My sweetheart’s son was on his way home from work while freezing rain fell. There was no evidence of salt having been laid on the road, so the boy was driving with a bit of extra care. He lost control of his car on a large patch of ice and he swerved into the curb, which he hit rather hard.
While he sat gathering his wits about him, a passing car rear-ended him. In the next 30 minutes while his car sat still at the curb, he was rear-ended by
another car (which failed to stop to exchange insurance information), he was hit by a bus, and then hit by another bus (which jammed up against his car), and then that bus was struck by two more buses (neither of which stopped to render assistance as required by law).
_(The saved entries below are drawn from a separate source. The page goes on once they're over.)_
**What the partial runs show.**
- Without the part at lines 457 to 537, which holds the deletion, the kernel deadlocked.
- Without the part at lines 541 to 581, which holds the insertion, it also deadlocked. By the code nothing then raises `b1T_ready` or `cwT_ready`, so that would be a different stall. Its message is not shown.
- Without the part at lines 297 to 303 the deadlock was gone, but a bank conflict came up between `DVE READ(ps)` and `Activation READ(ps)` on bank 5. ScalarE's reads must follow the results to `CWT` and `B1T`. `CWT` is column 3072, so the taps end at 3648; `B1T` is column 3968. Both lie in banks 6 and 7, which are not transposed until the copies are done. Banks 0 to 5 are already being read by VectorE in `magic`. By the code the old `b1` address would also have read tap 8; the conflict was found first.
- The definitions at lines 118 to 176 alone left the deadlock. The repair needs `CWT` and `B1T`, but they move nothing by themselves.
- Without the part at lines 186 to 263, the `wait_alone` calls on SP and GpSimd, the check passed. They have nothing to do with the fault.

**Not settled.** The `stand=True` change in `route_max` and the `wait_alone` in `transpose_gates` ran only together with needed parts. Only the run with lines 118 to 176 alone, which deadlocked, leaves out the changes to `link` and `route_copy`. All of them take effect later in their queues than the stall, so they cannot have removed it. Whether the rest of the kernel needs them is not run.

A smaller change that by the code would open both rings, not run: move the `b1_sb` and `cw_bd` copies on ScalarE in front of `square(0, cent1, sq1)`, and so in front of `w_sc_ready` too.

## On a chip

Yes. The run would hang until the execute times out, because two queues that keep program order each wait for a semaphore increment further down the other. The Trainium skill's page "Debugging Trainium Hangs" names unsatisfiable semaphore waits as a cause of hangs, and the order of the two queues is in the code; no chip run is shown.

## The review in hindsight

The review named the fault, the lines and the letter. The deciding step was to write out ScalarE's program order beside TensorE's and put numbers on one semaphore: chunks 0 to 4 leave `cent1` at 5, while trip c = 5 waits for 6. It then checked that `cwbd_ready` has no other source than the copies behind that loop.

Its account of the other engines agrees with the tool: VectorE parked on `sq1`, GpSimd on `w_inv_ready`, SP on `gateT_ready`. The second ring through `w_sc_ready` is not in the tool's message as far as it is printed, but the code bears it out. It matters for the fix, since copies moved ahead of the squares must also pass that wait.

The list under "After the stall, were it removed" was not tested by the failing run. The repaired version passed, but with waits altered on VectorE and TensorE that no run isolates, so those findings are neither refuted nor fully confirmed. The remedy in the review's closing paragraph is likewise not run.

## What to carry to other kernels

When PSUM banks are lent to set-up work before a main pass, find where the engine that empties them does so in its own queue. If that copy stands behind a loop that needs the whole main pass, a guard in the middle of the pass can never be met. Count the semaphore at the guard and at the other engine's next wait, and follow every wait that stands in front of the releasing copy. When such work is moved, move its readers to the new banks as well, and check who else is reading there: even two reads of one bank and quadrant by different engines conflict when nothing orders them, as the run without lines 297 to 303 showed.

The police showed up over an hour later (and we’re talking about the middle of downtown Detroit). The boy tried to explain that he was waiting for AAA’s tow truck (which was on the way). He was told that the entire affair was his fault. He offered the license plate numbers of the hit-and-runs he’d experienced. His mother, with whom he was talking on his cell phone, tried to explain the situation to the officer, including the bad road conditions and lack of salt which caused her son to swerve in the first place.
The cop’s reaction? He told her to shut up, hung up on her, impounded the now-destroyed car, issued him a ticket for “having caused the entire incident”, and forced him into the impound tow truck. (The boy was told he’d be arrested if he waited at the accident site for a ride.) The cop also would not give the boy an accident report number, although he then turned around and gave it to the driver of the immobilized bus.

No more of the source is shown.